Notice what the bill doesn’t say – it doesn’t say that grand jurors, such as Patricia Pollard, are prohibited from outing themselves or holding their own press conferences or write letters that make wild accusations when they know for a fact that no criminal activity occurred. It begs the question: did someone at the Harris County District Attorney’s Office ask Estes to carry this terrible bill? Harris County Assistant District Attorney Justin Wood registered to testify for the bill.
I realize that a lot of this is “inside baseball” to those of you that do not live in Harris County and aren’t familiar with the shameful campaign of the current DA. And maybe it is boring to you. But just as we can’t have runaway prosecutors like Mike Nifong, we can’t have secret, runaway tribunals that abuse the power of the grand jury process so that they can get their favorite politician elected.
Unfortunately, the bill was passed out of the Criminal Justice committee and is now sitting on the intent calendar. It is hard for me to believe that Sen. John Whitmire, Chair of the committee, let this happen but it is what it is. Perhaps other leaders of the Senate, maybe even Lt. Gov. David Dewhurst, will see this bill as the cancer it is and will leave it sitting in the dust bin of history. One can only hope. And act. I’ll be acting by contacting my senator, Sen. Larry Taylor, and asking him to vote against this bill if it comes to the floor for a vote and I hope that you do the same by contacting your senator.
Transparency is a good thing. Secret, runaway grand juries are a bad thing. Take that to the bank.
Schumacher says
Excellent article Mr. Jennings! This is a serious bill that needs to be tabled.

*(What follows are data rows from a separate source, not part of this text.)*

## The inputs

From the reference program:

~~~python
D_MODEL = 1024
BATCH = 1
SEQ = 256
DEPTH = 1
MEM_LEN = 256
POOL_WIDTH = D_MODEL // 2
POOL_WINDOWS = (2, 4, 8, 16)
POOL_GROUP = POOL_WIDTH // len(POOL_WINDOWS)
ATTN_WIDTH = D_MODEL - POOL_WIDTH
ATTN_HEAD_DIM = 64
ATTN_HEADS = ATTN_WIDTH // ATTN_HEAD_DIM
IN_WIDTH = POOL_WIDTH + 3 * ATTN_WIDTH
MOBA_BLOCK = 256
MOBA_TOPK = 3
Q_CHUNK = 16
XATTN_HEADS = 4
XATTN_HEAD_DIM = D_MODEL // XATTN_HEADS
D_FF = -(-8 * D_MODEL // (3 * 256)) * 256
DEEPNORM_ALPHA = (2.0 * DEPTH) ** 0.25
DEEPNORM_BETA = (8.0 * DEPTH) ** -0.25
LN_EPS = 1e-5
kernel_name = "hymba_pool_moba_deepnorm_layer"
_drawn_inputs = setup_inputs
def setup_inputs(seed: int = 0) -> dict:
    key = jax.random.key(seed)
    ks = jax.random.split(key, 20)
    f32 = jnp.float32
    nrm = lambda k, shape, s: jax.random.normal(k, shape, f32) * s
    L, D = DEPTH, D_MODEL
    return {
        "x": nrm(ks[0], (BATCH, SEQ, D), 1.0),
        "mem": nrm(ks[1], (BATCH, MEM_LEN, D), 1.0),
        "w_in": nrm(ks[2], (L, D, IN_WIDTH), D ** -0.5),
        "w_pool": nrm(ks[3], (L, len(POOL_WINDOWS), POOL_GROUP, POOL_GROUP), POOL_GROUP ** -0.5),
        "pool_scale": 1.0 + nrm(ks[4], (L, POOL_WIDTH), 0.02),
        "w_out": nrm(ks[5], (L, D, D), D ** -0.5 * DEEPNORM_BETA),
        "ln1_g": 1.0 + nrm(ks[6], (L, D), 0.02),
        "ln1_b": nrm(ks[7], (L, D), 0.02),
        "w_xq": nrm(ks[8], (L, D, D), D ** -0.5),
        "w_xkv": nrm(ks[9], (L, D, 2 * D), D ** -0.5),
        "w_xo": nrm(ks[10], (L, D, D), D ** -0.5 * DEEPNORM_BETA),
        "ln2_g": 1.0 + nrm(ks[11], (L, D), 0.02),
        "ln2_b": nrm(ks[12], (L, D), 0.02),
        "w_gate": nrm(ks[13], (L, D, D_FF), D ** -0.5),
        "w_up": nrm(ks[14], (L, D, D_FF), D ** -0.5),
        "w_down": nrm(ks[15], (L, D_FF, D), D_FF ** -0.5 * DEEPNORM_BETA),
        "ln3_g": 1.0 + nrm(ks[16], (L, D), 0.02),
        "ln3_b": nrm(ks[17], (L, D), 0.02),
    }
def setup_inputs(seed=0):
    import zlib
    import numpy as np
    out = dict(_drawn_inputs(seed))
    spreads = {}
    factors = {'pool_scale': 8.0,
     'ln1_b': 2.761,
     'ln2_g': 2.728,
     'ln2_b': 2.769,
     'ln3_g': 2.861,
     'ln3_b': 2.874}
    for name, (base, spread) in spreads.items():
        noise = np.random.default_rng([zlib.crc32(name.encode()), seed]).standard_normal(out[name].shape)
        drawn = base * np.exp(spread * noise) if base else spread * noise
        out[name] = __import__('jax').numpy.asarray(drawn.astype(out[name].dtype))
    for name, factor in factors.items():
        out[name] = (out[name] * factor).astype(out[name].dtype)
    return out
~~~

Your report is the very reason why. We don’t need another Grand Jury that you spoke of and there needs to be some form of stats kept on how many times people serve on the Grand Jury and whom appoints them. This Patricia Pollard that you spoke of in the report and the D.A. Mike Anderson must be serious friends.
Chris Carmona says
The Grand Jury system is a joke and an embarrassment to the profession of practicing law, and when we have judges like Susan Brown further abusing the system, it makes me shake my head for choosing to be a Defense attorney as a career. Susan Brown’s Grand Jury and the embarrassment from the witch hunt against Pat Lykos and Rachel Palmer, has become the norm for most paneled Grand Juries in Harris County. The Grand Jury should be selected from a pool of jurors, better known as your fellow neighbors and community. When you have a judge hand pick or select the GJ like Susan Brown did using the same 4 paneled GJs that previous Judge Mike Anderson used, then you are perverting the judicial process as anyone charged of a felony does not have the opportunity to have their case brought before their peers. And from a minority outreach perspective, this is an embarrassment as we tell the “minority” voting blocks to vote for Conservatives or Republican Criminal Judges, but these GJ panels are mostly composed of white, non-minorities. When we elect “Conservative” judges to the bench, lets make sure they are able to interpret and follow the intent of the law and constitution, not their own personal beliefs and agendas. Transparency allows for us to rightfully criticize the system and encourage integrity, this proposed bill would eliminate that.